Two key EMS routines that further undermined the PP were the shift system (Box 1) and the load and go policy (Box 2). Relationships across crews were particularly hard to sustain in the face of the shift system after Crew A1 left the project, and the initial WhatsApp group died: now we don’t know what is happening in other shifts (Crew D, 15 February 2022). By the time of these interviews, the PP crews had not been in the same space for 18 months. When asked how often they got to see each other, one crew member said: When the boss mama introduced us, that was the first and last meeting (Crew A2, 18 February 2022). As crews felt increasingly disconnected from each other, it became impossible to sustain opportunities for constructive sense-making and for nurturing the collective purpose that initially catalysed the PP. The ‘load and go’ policy also had negative impacts on these cognitive capacities needed to support collective action (see Figure 6). Although intended to keep ambulance crews and SAPS safe, it meant that the PP crews had very little time on scene and were not able to use their clinical skills to stabilize or treat patients. As ‘saving lives’ is a defining feature of the profession, this routine eroded the crews’ sense of purpose in relation to the PP and, consequently, their capacity for collective action. At the same time, the initial relative autonomy of the PP itself had generated challenges undermining collective purpose. For example, because they were no longer present at some of the EMS shared meetings (such as the morning parade where all crews come together when reporting for duty), PP crews began to feel excluded from some of the opportunities discussed there, like openings for further study (Crew A1, 15 February 2022). The failure to reward PP crews appropriately may have contributed to their declining enthusiasm for the initial PP model (Crew A1, 15 February 2022).
Box 2:
What is the ‘load and go’ policy’?
In order to improve the safety of ambulance crews, a ‘load and go’ policy was introduced in red zone neighbourhoods. Previously, crews could offer some clinical care in people’s homes, or at the scene of the accident in the ambulance itself. However, with an increasing number of assaults on ambulance crews, the guidance has become to simply ‘load’ the patient and ‘go’ to the hospital as quickly as possible. The ambulance crew needs to provide any medical treatment en route, although there are practical challenges with delivering care in a moving vehicle. Another option is to go to the nearest police station if the patient needs to be stabilized before they are transported to hospital, but in practice this does not happen often.

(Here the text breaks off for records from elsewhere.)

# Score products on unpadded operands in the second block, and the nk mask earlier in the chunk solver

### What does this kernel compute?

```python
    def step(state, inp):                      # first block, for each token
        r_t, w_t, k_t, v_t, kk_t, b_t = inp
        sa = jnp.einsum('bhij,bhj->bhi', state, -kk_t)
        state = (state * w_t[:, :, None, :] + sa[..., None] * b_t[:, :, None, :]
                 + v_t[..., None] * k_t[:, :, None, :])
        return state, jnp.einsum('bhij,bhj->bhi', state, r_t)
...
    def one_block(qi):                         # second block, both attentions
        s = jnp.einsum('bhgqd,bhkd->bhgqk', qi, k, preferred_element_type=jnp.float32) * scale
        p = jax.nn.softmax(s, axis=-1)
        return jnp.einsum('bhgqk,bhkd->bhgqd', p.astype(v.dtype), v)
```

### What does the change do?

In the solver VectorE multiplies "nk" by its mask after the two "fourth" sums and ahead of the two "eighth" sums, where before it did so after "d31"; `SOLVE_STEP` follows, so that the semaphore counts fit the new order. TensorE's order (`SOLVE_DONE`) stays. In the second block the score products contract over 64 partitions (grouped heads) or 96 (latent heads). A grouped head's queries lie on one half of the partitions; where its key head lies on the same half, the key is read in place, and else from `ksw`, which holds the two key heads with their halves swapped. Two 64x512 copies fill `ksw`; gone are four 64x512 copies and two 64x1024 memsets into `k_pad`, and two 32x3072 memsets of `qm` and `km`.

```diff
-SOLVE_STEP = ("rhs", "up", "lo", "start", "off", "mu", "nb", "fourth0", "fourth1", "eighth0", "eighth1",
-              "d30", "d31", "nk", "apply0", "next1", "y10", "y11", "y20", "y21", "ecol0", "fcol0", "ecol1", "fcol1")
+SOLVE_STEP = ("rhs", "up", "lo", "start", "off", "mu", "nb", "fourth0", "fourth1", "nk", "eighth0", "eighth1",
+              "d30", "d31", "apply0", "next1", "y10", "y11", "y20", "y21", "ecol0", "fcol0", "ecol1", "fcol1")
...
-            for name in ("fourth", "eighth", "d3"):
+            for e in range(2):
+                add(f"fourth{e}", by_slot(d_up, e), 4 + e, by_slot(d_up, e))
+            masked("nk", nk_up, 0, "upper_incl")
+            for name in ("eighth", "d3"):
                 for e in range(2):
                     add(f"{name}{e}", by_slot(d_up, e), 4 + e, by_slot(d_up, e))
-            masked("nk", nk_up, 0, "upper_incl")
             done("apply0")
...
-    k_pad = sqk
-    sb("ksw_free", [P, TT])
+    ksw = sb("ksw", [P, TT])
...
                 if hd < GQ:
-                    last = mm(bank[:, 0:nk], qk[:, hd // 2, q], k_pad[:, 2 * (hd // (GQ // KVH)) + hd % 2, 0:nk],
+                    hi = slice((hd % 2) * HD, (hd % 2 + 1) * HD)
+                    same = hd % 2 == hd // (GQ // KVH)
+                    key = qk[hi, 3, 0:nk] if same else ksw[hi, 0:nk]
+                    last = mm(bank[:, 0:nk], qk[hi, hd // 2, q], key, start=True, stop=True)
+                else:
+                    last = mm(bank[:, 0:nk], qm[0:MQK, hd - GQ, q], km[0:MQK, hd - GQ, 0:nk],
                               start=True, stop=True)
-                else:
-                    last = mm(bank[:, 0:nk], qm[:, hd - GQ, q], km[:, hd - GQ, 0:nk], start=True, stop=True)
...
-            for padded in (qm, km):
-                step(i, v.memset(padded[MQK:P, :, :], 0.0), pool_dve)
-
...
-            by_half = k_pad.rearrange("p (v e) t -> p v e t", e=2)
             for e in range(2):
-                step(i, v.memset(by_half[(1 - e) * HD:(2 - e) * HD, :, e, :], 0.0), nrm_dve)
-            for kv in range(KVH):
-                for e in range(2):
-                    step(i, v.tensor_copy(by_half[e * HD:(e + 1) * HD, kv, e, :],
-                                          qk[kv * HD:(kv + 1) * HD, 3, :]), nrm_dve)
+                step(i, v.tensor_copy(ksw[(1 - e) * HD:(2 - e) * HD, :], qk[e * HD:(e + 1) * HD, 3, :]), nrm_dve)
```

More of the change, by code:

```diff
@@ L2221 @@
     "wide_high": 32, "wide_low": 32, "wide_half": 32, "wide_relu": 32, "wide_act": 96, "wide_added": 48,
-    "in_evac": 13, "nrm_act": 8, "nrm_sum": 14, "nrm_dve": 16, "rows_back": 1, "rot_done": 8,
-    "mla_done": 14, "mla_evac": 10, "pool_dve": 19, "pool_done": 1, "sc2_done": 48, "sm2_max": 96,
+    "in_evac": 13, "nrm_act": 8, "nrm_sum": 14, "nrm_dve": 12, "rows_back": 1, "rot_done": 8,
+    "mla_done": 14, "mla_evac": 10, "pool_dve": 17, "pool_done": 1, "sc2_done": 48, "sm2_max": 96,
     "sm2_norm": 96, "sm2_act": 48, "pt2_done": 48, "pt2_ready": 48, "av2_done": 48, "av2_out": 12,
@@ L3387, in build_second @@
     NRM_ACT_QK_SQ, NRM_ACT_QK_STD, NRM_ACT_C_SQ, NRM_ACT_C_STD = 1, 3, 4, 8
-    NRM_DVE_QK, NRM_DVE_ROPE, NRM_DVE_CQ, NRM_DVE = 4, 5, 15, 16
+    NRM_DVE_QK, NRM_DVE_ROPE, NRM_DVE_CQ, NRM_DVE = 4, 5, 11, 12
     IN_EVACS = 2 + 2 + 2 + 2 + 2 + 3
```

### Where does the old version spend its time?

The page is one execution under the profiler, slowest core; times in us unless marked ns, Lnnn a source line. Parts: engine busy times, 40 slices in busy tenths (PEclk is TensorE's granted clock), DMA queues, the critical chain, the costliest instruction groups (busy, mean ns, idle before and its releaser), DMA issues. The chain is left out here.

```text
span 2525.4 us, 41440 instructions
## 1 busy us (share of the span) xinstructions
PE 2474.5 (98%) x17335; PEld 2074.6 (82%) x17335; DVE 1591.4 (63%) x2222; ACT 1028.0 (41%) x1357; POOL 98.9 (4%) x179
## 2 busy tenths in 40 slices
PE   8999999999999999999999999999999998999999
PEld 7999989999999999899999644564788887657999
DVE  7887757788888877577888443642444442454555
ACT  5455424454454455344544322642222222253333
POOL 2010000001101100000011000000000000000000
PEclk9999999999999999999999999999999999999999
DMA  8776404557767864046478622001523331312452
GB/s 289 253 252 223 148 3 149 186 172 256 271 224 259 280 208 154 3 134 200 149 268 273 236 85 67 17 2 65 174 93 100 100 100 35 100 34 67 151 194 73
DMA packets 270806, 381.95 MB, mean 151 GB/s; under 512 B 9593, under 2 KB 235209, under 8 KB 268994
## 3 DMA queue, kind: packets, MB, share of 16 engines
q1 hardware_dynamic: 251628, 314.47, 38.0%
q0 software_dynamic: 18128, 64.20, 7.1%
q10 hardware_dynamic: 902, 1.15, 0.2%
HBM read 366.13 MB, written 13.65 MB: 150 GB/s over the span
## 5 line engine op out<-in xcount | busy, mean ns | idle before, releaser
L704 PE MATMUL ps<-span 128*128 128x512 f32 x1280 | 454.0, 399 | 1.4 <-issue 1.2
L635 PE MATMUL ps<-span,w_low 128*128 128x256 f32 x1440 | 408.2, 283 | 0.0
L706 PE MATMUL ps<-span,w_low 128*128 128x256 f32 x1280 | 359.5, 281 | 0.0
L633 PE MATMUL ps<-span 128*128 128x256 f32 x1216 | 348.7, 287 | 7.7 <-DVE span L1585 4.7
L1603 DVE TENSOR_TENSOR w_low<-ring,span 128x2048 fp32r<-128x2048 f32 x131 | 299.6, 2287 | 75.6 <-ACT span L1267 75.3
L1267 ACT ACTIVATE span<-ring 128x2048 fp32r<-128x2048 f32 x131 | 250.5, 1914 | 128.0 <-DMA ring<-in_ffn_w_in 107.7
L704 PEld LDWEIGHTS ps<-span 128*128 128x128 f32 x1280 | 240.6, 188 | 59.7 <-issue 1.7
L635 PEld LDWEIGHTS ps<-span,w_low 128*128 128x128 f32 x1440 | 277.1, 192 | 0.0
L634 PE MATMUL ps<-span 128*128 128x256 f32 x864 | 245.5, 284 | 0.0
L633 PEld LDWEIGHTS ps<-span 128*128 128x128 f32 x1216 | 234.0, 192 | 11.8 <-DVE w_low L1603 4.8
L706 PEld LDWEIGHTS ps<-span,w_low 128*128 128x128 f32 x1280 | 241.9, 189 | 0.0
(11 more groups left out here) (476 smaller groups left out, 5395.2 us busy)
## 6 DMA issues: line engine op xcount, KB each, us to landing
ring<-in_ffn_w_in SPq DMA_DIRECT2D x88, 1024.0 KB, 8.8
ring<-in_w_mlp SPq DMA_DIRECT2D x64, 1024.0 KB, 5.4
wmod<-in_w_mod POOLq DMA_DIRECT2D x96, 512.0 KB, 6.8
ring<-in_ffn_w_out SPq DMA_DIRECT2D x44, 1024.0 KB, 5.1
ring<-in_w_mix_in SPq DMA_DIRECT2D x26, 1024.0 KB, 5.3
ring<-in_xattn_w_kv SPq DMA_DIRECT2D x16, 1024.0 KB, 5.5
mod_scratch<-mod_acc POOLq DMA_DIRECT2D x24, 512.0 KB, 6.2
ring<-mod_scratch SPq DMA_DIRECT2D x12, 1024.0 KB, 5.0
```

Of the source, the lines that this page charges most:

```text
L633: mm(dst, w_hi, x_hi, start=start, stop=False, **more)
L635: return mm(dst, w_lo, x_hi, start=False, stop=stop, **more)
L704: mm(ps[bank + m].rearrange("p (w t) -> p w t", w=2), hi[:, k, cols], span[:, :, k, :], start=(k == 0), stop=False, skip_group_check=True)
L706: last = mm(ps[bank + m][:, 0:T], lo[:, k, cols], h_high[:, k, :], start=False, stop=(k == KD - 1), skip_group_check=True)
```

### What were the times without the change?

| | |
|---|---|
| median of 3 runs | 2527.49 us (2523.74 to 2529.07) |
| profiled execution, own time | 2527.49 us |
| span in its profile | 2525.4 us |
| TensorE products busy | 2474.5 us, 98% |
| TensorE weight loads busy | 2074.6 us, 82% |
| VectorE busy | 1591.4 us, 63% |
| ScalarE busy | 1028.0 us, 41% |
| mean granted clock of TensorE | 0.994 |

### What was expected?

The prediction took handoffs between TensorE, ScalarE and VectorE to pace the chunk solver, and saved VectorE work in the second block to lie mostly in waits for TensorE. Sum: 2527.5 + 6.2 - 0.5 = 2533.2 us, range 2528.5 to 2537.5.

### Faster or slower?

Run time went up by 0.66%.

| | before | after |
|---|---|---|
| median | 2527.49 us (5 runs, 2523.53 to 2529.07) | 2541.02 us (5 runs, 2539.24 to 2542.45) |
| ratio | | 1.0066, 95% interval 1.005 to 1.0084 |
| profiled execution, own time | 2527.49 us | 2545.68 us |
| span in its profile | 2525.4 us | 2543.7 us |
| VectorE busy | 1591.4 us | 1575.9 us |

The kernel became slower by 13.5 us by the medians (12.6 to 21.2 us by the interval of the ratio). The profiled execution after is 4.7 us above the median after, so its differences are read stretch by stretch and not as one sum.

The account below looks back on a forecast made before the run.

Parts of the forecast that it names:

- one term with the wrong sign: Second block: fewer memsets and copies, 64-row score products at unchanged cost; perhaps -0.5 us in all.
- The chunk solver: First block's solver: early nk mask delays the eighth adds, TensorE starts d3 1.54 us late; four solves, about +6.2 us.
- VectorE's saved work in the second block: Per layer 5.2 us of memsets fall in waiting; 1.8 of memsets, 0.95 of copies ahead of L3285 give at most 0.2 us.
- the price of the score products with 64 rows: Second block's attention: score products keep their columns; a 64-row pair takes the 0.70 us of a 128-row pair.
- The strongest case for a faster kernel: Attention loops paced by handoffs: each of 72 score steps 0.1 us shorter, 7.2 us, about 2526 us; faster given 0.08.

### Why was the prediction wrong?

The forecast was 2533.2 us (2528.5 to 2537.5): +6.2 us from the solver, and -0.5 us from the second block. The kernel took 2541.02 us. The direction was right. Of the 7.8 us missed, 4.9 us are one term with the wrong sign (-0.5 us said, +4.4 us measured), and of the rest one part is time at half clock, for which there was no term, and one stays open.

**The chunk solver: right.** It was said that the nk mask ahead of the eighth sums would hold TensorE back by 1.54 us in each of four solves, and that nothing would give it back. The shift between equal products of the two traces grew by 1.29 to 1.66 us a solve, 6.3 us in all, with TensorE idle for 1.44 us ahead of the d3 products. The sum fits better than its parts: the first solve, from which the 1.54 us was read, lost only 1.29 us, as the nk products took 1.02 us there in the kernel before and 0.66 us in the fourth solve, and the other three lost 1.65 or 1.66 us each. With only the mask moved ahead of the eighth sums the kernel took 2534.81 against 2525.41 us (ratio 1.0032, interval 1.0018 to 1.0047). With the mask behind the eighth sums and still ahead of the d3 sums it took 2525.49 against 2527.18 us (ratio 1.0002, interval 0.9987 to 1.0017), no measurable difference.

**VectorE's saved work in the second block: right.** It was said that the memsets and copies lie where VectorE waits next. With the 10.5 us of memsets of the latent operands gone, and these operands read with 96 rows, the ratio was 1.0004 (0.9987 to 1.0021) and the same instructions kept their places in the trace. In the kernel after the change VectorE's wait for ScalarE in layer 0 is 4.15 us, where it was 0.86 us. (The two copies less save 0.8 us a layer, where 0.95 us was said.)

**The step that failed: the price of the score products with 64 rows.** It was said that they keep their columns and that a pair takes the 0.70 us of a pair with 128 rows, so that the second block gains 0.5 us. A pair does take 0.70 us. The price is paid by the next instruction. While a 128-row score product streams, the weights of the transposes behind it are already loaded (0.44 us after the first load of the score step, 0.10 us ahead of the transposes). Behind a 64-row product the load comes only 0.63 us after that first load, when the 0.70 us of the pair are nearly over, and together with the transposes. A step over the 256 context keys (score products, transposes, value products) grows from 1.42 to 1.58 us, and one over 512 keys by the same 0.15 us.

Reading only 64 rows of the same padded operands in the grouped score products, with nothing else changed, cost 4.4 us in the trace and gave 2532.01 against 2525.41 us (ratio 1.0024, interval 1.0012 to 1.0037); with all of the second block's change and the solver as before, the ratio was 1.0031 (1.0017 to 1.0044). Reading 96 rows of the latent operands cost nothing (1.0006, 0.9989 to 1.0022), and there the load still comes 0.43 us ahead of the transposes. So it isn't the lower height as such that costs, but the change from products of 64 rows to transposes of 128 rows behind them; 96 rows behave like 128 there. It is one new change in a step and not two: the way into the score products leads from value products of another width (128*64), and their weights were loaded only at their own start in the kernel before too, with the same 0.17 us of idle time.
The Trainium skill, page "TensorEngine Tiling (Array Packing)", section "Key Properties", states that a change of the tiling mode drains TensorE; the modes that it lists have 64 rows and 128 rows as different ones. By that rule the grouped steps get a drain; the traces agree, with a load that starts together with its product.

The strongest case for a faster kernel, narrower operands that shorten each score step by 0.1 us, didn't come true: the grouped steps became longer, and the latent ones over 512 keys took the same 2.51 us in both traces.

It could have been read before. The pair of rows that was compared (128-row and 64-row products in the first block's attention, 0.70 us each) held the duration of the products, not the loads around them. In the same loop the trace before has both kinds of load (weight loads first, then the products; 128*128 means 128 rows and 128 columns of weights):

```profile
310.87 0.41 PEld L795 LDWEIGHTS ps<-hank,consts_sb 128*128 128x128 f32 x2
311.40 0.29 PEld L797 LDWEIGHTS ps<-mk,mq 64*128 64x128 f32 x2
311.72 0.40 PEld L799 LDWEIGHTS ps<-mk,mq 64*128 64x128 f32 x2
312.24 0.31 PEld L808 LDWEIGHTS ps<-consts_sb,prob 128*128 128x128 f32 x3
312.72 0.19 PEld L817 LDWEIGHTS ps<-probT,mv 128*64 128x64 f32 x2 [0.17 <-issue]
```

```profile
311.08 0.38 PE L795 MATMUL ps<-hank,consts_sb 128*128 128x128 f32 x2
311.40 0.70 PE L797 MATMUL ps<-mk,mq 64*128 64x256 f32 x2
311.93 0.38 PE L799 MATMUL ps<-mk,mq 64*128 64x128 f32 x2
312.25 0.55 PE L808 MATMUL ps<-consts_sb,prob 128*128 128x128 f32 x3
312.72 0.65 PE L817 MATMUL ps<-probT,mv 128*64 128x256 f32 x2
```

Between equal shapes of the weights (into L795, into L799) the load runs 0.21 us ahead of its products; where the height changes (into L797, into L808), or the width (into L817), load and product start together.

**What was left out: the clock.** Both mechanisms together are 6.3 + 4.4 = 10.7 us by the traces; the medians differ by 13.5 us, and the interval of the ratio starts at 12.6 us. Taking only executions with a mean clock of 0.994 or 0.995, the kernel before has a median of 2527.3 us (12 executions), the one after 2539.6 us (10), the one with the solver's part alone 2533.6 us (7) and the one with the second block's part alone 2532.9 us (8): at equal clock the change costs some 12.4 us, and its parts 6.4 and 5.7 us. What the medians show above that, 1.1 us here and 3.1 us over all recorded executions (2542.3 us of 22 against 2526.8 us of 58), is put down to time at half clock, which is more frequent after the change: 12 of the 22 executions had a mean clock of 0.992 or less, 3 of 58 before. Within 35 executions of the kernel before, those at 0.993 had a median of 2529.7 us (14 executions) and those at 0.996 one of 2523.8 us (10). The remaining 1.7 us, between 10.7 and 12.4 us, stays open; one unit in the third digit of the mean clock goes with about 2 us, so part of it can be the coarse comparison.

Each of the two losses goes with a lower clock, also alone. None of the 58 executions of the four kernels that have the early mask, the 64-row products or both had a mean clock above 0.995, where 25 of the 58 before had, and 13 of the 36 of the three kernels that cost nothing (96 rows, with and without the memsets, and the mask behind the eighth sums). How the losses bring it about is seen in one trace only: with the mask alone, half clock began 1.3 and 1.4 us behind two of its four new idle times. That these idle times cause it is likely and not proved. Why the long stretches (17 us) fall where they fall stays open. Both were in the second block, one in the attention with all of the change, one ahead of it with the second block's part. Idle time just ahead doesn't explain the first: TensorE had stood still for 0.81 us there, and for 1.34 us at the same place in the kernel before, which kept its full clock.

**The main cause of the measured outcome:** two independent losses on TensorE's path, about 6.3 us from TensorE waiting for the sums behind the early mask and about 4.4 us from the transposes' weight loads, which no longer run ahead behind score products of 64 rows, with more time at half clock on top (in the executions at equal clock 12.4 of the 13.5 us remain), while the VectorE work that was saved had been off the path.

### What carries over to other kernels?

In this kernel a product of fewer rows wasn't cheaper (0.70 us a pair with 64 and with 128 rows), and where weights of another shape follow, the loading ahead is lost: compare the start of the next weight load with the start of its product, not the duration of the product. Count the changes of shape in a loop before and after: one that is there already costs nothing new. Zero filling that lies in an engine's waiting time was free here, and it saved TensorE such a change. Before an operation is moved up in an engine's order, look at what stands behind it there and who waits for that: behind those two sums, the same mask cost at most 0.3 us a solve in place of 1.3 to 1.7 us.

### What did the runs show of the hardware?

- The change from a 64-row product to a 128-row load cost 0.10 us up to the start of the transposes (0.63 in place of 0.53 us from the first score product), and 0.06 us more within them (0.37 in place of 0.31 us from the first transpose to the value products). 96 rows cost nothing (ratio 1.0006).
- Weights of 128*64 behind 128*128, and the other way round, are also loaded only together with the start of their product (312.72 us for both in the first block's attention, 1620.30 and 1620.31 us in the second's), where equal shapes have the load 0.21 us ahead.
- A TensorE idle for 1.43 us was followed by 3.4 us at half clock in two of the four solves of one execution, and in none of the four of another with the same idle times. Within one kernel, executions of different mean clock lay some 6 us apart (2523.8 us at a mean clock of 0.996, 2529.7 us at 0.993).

The ‘load and go’ policy, moreover, also limited opportunities to nurture broad resource networks while on duty, in terms of relationships between the EMS and the community members. In one instance, a neighbourhood watch group offered to escort a PP crew to the patients’ home, but as they were already being escorted by SAPS, they could not stop and chat, or exchange phone numbers for future assistance (Crew C, 23 March 2022). Similarly, attempts to extend or connect into community networks (e.g. visiting a local community kitchen) were halted because, according to red zone protocol, a PP crew needs a SAPS escort (Crew C, 23 March 2022). Over time, the crews increasingly prioritized building relationships with SAPS over those with community groups. Although managers reported that they would celebrate crews who built community relationships, many crews simply did not feel sufficient psychological safety to take such initiative in the face of what they experienced as the disempowering, military-like nature of EMS. Instead, this pre-existing organizational culture primed them to follow orders.
Why were relationships with SAPS strengthened over community relationships?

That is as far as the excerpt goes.